━━━━━ PROVIDED RECORDS

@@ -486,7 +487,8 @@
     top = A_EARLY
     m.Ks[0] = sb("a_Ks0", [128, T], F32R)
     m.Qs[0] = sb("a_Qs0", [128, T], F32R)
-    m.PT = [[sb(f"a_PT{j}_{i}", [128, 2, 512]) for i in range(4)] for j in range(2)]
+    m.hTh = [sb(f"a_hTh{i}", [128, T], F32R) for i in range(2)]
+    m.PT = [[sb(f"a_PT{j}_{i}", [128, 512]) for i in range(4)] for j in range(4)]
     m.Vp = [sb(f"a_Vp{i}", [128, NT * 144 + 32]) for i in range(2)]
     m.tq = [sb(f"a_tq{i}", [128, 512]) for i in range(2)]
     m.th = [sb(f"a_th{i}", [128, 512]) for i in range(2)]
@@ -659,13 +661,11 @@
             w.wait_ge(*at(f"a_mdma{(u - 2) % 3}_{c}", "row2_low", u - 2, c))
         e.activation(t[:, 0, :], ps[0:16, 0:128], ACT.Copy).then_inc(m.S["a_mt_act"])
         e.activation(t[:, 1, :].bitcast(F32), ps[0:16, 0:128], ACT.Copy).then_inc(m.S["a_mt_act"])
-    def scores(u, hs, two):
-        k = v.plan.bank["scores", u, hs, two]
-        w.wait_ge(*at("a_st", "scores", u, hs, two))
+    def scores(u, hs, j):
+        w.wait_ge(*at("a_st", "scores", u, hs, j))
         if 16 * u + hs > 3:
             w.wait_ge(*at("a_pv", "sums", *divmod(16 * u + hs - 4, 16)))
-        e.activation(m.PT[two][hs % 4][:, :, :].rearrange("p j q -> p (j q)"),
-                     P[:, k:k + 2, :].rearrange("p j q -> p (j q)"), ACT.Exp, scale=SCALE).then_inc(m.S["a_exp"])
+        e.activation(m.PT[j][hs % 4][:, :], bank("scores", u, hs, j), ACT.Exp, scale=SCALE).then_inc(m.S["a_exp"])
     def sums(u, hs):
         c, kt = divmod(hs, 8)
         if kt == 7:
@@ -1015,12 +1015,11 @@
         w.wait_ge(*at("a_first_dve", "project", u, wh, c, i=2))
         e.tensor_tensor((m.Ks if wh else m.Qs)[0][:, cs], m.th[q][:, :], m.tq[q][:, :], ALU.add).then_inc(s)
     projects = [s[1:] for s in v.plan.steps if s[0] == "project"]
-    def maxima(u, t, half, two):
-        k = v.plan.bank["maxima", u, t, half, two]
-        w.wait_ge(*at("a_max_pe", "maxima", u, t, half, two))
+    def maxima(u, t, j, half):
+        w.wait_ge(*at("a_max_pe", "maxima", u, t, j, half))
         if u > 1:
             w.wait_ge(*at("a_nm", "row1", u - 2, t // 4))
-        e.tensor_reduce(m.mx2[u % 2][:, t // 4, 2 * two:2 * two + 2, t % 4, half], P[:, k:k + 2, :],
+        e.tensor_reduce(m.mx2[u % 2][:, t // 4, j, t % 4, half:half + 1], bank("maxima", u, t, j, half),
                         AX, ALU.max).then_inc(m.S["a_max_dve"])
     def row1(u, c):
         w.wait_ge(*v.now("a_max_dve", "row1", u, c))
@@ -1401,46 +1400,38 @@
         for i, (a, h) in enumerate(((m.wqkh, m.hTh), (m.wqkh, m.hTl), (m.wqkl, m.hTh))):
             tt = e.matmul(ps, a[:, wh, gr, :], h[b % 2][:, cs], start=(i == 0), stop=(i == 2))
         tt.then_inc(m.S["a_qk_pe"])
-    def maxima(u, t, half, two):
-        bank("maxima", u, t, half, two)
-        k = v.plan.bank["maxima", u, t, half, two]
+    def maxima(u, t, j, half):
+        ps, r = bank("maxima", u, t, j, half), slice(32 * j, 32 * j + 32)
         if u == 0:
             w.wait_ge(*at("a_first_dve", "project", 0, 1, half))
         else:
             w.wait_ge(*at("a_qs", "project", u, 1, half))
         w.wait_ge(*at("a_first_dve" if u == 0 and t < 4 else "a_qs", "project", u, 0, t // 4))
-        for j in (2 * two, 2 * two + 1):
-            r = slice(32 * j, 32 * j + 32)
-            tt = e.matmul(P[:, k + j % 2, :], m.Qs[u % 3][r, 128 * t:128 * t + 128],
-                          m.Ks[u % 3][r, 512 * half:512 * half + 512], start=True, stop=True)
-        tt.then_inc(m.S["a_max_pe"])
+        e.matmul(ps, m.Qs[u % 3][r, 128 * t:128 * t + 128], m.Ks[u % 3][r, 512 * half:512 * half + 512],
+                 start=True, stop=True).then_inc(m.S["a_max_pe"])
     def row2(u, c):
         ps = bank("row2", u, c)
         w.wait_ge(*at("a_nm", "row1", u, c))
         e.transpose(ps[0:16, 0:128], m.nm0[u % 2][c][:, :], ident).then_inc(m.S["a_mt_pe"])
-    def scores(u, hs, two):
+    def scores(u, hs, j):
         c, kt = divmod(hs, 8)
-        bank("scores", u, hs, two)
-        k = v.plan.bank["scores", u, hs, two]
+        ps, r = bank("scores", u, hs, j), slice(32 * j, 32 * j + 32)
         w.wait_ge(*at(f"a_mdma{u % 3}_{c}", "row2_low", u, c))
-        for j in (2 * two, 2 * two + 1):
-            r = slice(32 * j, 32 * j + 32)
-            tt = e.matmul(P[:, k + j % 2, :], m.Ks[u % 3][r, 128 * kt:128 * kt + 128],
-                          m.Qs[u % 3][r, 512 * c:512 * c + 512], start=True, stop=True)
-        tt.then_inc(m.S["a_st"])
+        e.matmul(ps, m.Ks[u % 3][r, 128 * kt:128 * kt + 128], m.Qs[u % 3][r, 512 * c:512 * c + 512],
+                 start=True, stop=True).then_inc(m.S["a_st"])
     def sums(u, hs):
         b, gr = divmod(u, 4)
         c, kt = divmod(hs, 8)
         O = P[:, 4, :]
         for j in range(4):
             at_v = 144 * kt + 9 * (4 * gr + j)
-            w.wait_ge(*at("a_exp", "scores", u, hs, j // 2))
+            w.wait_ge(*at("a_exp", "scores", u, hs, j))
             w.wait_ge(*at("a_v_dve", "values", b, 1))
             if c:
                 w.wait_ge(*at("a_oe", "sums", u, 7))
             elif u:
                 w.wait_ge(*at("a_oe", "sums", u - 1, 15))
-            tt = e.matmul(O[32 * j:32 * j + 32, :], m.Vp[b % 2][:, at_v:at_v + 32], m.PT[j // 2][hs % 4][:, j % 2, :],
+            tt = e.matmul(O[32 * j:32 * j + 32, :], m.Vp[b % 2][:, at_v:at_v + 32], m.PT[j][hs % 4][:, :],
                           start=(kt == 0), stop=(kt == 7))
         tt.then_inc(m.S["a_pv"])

━━━━━━━━━━

ASSIGNED TASK
An exact copy of all the records is the expected answer.

YOUR SOLUTION
@@ -486,7 +487,8 @@
     top = A_EARLY
     m.Ks[0] = sb("a_Ks0", [128, T], F32R)
     m.Qs[0] = sb("a_Qs0", [128, T], F32R)
-    m.PT = [[sb(f"a_PT{j}_{i}", [128, 2, 512]) for i in range(4)] for j in range(2)]
+    m.hTh = [sb(f"a_hTh{i}", [128, T], F32R) for i in range(2)]
+    m.PT = [[sb(f"a_PT{j}_{i}", [128, 512]) for i in range(4)] for j in range(4)]
     m.Vp = [sb(f"a_Vp{i}", [128, NT * 144 + 32]) for i in range(2)]
     m.tq = [sb(f"a_tq{i}", [128, 512]) for i in range(2)]
     m.th = [sb(f"a_th{i}", [128, 512]) for i in range(2)]
@@ -659,13 +661,11 @@
             w.wait_ge(*at(f"a_mdma{(u - 2) % 3}_{c}", "row2_low", u - 2, c))
         e.activation(t[:, 0, :], ps[0:16, 0:128], ACT.Copy).then_inc(m.S["a_mt_act"])
         e.activation(t[:, 1, :].bitcast(F32), ps[0:16, 0:128], ACT.Copy).then_inc(m.S["a_mt_act"])
-    def scores(u, hs, two):
-        k = v.plan.bank["scores", u, hs, two]
-        w.wait_ge(*at("a_st", "scores", u, hs, two))
+    def scores(u, hs, j):
+        w.wait_ge(*at("a_st", "scores", u, hs, j))
         if 16 * u + hs > 3:
             w.wait_ge(*at("a_pv", "sums", *divmod(16 * u + hs - 4, 16)))
-        e.activation(m.PT[two][hs % 4][:, :, :].rearrange("p j q -> p (j q)"),
-                     P[:, k:k + 2, :].rearrange("p j q -> p (j q)"), ACT.Exp, scale=SCALE).then_inc(m.S["a_exp"])
+        e.activation(m.PT[j][hs % 4][:, :], bank("scores", u, hs, j), ACT.Exp, scale=SCALE).then_inc(m.S["a_exp"])
     def sums(u, hs):
         c, kt = divmod(hs, 8)
         if kt == 7:
@@ -1015,12 +1015,11 @@
         w.wait_ge(*at("a_first_dve", "project", u, wh, c, i=2))
         e.tensor_tensor((m.Ks if wh else m.Qs)[0][:, cs], m.th[q][:, :], m.tq[q][:, :], ALU.add).then_inc(s)
     projects = [s[1:] for s in v.plan.steps if s[0] == "project"]
-    def maxima(u, t, half, two):
-        k = v.plan.bank["maxima", u, t, half, two]
-        w.wait_ge(*at("a_max_pe", "maxima", u, t, half, two))
+    def maxima(u, t, j, half):
+        w.wait_ge(*at("a_max_pe", "maxima", u, t, j, half))
         if u > 1:
             w.wait_ge(*at("a_nm", "row1", u - 2, t // 4))
-        e.tensor_reduce(m.mx2[u % 2][:, t // 4, 2 * two:2 * two + 2, t % 4, half], P[:, k:k + 2, :],
+        e.tensor_reduce(m.mx2[u % 2][:, t // 4, j, t % 4, half:half + 1], bank("maxima", u, t, j, half),
                         AX, ALU.max).then_inc(m.S["a_max_dve"])
     def row1(u, c):
         w.wait_ge(*v.now("a_max_dve", "row1", u, c))
@@ -1401,46 +1400,38 @@
         for i, (a, h) in enumerate(((m.wqkh, m.hTh), (m.wqkh, m.hTl), (m.wqkl, m.hTh))):
             tt = e.matmul(ps, a[:, wh, gr, :], h[b % 2][:, cs], start=(i == 0), stop=(i == 2))
         tt.then_inc(m.S["a_qk_pe"])
-    def maxima(u, t, half, two):
-        bank("maxima", u, t, half, two)
-        k = v.plan.bank["maxima", u, t, half, two]
+    def maxima(u, t, j, half):
+        ps, r = bank("maxima", u, t, j, half), slice(32 * j, 32 * j + 32)
         if u == 0:
             w.wait_ge(*at("a_first_dve", "project", 0, 1, half))
         else:
             w.wait_ge(*at("a_qs", "project", u, 1, half))
         w.wait_ge(*at("a_first_dve" if u == 0 and t < 4 else "a_qs", "project", u, 0, t // 4))
-        for j in (2 * two, 2 * two + 1):
-            r = slice(32 * j, 32 * j + 32)
-            tt = e.matmul(P[:, k + j % 2, :], m.Qs[u % 3][r, 128 * t:128 * t + 128],
-                          m.Ks[u % 3][r, 512 * half:512 * half + 512], start=True, stop=True)
-        tt.then_inc(m.S["a_max_pe"])
+        e.matmul(ps, m.Qs[u % 3][r, 128 * t:128 * t + 128], m.Ks[u % 3][r, 512 * half:512 * half + 512],
+                 start=True, stop=True).then_inc(m.S["a_max_pe"])
     def row2(u, c):
         ps = bank("row2", u, c)
         w.wait_ge(*at("a_nm", "row1", u, c))
         e.transpose(ps[0:16, 0:128], m.nm0[u % 2][c][:, :], ident).then_inc(m.S["a_mt_pe"])
-    def scores(u, hs, two):
+    def scores(u, hs, j):
         c, kt = divmod(hs, 8)
-        bank("scores", u, hs, two)
-        k = v.plan.bank["scores", u, hs, two]
+        ps, r = bank("scores", u, hs, j), slice(32 * j, 32 * j + 32)
         w.wait_ge(*at(f"a_mdma{u % 3}_{c}", "row2_low", u, c))
-        for j in (2 * two, 2 * two + 1):
-            r = slice(32 * j, 32 * j + 32)
-            tt = e.matmul(P[:, k + j % 2, :], m.Ks[u % 3][r, 128 * kt:128 * kt + 128],
-                          m.Qs[u % 3][r, 512 * c:512 * c + 512], start=True, stop=True)
-        tt.then_inc(m.S["a_st"])
+        e.matmul(ps, m.Ks[u % 3][r, 128 * kt:128 * kt + 128], m.Qs[u % 3][r, 512 * c:512 * c + 512],
+                 start=True, stop=True).then_inc(m.S["a_st"])
     def sums(u, hs):
         b, gr = divmod(u, 4)
         c, kt = divmod(hs, 8)
         O = P[:, 4, :]
         for j in range(4):
             at_v = 144 * kt + 9 * (4 * gr + j)
-            w.wait_ge(*at("a_exp", "scores", u, hs, j // 2))
+            w.wait_ge(*at("a_exp", "scores", u, hs, j))
             w.wait_ge(*at("a_v_dve", "values", b, 1))
             if c:
                 w.wait_ge(*at("a_oe", "sums", u, 7))
             elif u:
                 w.wait_ge(*at("a_oe", "sums", u - 1, 15))
-            tt = e.matmul(O[32 * j:32 * j + 32, :], m.Vp[b % 2][:, at_v:at_v + 32], m.PT[j // 2][hs % 4][:, j % 2, :],
+            tt = e.matmul(O[32 * j:32 * j + 32, :], m.Vp[b % 2][:, at_v:at_v + 32], m.PT[j][hs % 4][:, :],
                           start=(kt == 0), stop=(kt == 7))
         tt.then_inc(m.S["a_pv"])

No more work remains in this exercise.